_WORK TO COMPLETE:_ From the data that follows, print exactly the lines starting at the one containing "- The trip: Store" and ending at the one containing "prediction was wrong.**"; include both of them and nothing more.
___ DATA TO EXAMINE
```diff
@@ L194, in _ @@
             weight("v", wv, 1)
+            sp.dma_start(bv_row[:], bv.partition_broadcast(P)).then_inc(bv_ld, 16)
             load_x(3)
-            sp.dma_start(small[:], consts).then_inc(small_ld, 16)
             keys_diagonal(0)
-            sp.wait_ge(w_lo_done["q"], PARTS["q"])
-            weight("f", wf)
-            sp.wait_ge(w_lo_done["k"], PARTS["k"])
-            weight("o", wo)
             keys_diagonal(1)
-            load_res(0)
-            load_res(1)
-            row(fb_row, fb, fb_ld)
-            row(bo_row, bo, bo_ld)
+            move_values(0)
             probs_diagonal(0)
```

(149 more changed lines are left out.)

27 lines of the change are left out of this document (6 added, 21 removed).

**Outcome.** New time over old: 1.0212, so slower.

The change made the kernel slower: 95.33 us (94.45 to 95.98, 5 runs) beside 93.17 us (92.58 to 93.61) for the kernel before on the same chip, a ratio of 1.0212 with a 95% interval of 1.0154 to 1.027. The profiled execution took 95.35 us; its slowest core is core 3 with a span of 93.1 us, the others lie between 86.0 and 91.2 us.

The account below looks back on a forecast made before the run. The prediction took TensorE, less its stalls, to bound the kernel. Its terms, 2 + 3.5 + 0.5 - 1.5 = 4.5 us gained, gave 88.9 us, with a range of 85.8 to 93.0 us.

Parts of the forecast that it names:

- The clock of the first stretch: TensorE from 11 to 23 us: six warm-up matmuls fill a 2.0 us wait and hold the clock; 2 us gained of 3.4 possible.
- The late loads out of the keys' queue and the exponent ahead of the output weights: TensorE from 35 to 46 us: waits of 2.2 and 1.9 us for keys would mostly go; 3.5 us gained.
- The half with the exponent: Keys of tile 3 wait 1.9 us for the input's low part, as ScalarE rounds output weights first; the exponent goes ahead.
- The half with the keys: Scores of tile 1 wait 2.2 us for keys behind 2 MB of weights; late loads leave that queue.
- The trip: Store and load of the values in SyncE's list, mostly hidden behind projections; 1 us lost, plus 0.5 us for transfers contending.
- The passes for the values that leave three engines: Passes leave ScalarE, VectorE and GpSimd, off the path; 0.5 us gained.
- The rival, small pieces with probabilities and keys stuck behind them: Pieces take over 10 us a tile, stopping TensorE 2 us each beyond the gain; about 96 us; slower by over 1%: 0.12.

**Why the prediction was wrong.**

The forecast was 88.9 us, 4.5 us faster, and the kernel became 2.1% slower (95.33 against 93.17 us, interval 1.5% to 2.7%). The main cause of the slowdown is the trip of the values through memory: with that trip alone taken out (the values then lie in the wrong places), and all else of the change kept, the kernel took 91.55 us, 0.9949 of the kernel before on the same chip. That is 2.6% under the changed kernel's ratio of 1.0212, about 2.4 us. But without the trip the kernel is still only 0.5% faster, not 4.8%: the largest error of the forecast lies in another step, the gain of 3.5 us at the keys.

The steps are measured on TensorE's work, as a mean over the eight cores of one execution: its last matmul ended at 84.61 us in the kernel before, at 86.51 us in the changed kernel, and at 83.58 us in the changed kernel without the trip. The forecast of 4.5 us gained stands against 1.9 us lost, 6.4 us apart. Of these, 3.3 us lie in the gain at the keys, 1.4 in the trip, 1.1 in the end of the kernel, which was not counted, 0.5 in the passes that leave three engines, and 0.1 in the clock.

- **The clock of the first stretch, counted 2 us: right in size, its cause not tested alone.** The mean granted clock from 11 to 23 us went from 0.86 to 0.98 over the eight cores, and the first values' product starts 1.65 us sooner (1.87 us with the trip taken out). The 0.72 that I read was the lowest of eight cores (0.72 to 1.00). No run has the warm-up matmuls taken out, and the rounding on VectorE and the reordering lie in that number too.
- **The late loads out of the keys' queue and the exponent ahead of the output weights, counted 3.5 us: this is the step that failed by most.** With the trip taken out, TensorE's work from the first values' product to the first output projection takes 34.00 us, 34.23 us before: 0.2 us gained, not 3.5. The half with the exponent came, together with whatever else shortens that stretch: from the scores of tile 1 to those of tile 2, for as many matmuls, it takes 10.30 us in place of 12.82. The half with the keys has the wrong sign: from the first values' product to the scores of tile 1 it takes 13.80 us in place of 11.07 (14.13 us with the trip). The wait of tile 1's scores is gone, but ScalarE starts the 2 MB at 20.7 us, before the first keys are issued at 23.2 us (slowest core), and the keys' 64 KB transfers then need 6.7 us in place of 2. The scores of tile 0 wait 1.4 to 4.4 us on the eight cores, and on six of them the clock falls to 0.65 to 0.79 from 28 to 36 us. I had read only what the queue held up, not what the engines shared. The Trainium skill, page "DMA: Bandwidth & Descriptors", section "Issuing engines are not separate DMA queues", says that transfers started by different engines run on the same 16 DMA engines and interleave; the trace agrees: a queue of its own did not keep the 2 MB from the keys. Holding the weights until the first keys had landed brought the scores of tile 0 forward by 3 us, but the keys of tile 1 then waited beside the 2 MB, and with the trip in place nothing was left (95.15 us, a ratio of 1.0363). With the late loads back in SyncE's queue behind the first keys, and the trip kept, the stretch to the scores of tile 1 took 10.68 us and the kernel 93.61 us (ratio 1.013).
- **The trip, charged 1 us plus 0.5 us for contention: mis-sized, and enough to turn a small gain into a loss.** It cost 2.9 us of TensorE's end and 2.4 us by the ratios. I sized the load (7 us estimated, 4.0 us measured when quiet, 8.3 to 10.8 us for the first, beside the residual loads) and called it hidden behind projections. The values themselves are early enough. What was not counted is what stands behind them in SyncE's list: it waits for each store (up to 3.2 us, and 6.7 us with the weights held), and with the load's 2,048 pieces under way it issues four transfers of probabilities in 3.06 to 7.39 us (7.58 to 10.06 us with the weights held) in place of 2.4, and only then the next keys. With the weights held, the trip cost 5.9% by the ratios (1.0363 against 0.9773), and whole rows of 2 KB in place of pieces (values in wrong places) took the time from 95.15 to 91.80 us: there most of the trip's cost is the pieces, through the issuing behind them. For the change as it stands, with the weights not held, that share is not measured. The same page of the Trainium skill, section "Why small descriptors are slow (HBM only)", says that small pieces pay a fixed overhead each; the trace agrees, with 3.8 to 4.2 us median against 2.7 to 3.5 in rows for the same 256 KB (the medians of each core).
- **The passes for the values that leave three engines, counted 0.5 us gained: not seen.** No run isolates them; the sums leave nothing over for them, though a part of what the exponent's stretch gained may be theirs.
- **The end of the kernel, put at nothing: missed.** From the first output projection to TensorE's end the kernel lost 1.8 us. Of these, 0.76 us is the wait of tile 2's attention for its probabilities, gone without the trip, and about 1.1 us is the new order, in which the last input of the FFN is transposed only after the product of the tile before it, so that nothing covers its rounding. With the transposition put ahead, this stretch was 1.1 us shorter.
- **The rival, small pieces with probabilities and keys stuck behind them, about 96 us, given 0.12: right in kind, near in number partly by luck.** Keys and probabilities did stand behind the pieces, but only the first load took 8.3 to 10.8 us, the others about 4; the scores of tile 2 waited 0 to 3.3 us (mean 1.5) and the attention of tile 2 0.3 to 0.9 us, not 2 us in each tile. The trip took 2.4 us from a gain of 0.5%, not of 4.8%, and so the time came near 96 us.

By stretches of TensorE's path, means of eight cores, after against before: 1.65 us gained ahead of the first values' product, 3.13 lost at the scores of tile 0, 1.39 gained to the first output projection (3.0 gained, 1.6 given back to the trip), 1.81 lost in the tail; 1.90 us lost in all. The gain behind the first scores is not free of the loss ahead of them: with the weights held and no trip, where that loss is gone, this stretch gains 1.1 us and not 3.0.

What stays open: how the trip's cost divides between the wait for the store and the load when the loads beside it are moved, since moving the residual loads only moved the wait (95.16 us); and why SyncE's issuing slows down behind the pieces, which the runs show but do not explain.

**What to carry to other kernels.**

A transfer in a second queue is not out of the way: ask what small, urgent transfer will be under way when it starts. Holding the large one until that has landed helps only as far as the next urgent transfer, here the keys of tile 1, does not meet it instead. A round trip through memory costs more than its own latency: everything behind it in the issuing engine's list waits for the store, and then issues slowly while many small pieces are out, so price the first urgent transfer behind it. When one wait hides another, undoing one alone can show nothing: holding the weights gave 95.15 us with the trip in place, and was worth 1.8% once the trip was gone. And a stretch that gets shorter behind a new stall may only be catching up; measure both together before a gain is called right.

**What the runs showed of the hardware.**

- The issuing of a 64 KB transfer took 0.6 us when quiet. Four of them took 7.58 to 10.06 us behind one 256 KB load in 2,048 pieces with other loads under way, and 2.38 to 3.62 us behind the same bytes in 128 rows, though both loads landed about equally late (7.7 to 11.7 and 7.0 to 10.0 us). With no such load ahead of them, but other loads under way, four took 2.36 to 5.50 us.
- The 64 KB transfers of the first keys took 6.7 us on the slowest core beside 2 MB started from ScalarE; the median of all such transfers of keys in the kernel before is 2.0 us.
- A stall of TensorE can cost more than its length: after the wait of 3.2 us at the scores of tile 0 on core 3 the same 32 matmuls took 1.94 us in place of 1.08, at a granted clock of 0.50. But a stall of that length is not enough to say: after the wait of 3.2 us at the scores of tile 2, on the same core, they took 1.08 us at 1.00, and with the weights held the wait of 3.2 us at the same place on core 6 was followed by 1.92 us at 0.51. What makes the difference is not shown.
______
_ANSWER SPACE:_
- The trip: Store and load of the values in SyncE's list, mostly hidden behind projections; 1 us lost, plus 0.5 us for transfers contending.
- The passes for the values that leave three engines: Passes leave ScalarE, VectorE and GpSimd, off the path; 0.5 us gained.
- The rival, small pieces with probabilities and keys stuck behind them: Pieces take over 10 us a tile, stopping TensorE 2 us each beyond the gain; about 96 us; slower by over 1%: 0.12.

**Why the prediction was wrong.**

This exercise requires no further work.